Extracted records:
——————————

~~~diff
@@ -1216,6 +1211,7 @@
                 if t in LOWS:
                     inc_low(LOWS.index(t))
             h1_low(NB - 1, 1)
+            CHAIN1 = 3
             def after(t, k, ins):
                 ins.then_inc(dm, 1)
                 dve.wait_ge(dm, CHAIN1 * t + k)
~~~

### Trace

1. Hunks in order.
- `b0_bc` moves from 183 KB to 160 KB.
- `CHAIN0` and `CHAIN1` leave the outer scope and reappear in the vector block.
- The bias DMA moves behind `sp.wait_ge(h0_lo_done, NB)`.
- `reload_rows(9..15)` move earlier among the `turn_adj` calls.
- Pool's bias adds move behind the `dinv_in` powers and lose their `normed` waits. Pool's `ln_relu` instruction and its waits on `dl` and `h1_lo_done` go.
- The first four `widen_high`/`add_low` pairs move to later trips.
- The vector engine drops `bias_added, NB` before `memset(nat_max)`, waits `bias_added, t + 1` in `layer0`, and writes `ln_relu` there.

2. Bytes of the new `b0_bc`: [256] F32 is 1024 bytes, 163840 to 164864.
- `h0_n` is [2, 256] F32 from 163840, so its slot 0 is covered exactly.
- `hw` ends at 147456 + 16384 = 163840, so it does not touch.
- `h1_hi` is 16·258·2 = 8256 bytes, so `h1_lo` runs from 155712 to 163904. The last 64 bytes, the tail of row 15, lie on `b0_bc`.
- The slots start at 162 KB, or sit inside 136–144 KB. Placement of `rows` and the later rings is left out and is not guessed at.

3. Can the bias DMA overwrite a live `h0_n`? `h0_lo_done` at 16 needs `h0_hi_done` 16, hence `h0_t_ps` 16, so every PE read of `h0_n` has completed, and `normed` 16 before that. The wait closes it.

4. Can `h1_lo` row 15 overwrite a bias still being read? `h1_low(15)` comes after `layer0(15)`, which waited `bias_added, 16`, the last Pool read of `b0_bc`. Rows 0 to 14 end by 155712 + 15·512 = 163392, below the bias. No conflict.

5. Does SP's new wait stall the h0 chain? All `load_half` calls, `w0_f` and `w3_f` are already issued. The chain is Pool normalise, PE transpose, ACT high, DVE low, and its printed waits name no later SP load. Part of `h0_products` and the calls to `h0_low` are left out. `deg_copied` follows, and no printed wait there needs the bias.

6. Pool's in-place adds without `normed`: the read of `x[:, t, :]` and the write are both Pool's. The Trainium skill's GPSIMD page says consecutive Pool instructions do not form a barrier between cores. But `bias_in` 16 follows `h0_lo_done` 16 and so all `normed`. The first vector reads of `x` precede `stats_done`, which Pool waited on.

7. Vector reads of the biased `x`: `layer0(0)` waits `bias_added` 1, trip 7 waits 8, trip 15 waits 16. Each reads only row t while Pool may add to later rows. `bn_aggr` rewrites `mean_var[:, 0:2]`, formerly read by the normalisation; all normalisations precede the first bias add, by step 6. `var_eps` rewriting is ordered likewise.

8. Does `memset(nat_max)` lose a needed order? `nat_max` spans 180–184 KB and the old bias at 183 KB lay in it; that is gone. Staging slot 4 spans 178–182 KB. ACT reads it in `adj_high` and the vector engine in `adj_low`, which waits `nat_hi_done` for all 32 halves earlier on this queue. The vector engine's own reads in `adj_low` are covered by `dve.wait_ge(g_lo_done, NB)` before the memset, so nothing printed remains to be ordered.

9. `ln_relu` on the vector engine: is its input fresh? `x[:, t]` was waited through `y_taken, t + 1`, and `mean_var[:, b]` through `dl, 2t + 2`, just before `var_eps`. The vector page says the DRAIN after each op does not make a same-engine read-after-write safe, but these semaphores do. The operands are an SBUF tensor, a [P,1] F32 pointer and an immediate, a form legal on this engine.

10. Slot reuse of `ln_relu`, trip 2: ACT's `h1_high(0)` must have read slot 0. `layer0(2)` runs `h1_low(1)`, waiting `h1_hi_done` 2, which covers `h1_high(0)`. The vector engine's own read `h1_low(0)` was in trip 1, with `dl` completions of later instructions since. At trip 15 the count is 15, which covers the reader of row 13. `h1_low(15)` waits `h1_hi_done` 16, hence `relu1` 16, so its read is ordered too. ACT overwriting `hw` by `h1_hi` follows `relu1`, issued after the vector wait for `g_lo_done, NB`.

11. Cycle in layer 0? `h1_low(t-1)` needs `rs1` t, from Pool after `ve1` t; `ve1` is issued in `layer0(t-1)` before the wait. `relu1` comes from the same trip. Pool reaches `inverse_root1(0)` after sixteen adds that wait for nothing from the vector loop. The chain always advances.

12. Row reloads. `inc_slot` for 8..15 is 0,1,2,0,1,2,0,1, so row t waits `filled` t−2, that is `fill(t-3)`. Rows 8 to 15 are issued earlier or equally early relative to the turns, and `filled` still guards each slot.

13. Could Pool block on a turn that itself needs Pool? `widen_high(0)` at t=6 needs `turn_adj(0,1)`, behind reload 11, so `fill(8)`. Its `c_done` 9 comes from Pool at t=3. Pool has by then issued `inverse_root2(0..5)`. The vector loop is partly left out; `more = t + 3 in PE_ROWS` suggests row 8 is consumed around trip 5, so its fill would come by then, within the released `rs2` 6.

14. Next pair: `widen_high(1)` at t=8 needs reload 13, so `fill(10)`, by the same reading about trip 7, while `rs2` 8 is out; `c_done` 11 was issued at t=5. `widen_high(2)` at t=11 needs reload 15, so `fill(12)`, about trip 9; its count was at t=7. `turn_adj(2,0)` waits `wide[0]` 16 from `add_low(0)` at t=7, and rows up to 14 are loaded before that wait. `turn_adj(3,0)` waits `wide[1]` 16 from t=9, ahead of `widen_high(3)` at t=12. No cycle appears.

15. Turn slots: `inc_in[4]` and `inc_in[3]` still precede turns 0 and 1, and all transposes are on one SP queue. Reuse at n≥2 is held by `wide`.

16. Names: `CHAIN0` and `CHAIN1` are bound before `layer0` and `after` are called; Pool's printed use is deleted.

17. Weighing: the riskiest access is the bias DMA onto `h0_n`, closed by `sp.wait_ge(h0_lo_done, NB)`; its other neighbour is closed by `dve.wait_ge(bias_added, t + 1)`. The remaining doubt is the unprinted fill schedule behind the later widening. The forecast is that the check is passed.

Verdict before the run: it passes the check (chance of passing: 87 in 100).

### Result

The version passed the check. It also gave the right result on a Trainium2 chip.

——————————

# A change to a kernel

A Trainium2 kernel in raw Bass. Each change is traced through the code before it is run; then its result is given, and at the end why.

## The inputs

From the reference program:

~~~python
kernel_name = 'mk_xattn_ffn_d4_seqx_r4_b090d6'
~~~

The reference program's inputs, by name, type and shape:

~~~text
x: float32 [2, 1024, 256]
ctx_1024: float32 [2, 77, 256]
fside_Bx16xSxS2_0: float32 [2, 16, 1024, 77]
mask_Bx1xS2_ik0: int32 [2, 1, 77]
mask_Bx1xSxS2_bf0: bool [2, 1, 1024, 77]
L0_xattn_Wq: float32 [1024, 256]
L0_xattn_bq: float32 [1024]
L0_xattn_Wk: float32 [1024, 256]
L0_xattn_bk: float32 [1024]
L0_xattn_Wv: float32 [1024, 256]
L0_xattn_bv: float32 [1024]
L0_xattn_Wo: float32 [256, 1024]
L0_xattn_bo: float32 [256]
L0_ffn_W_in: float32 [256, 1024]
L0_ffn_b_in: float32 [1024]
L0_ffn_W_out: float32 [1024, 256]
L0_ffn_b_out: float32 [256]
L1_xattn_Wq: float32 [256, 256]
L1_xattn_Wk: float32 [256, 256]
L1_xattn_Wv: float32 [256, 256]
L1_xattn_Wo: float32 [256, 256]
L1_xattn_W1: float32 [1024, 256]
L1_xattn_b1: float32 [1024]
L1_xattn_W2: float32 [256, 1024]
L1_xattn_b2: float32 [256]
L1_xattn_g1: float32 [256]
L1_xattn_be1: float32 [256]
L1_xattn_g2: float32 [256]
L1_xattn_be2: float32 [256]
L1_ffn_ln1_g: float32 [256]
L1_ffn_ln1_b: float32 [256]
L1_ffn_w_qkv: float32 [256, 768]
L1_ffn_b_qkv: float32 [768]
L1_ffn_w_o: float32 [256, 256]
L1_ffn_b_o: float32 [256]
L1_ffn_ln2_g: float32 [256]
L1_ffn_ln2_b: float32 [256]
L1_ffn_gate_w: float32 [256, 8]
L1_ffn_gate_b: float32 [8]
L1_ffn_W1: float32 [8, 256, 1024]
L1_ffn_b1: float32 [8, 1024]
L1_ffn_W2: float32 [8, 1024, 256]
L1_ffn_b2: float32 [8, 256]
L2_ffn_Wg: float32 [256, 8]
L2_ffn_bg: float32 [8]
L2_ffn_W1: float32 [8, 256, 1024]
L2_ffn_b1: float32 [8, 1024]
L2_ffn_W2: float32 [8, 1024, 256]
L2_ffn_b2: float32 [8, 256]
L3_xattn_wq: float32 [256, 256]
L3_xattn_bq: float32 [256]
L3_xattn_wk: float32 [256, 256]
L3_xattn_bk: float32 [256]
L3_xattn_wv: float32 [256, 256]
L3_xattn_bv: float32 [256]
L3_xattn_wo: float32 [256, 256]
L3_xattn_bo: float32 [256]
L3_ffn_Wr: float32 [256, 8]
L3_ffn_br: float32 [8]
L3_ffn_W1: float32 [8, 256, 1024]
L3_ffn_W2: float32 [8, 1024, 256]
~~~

——————————

Your answer should consist of all lines above that include the string "earlier".

- `reload_rows(9..15)` move earlier among the `turn_adj` calls.
8. Does `memset(nat_max)` lose a needed order? `nat_max` spans 180–184 KB and the old bias at 183 KB lay in it; that is gone. Staging slot 4 spans 178–182 KB. ACT reads it in `adj_high` and the vector engine in `adj_low`, which waits `nat_hi_done` for all 32 halves earlier on this queue. The vector engine's own reads in `adj_low` are covered by `dve.wait_ge(g_lo_done, NB)` before the memset, so nothing printed remains to be ordered.
12. Row reloads. `inc_slot` for 8..15 is 0,1,2,0,1,2,0,1, so row t waits `filled` t−2, that is `fill(t-3)`. Rows 8 to 15 are issued earlier or equally early relative to the turns, and `filled` still guards each slot.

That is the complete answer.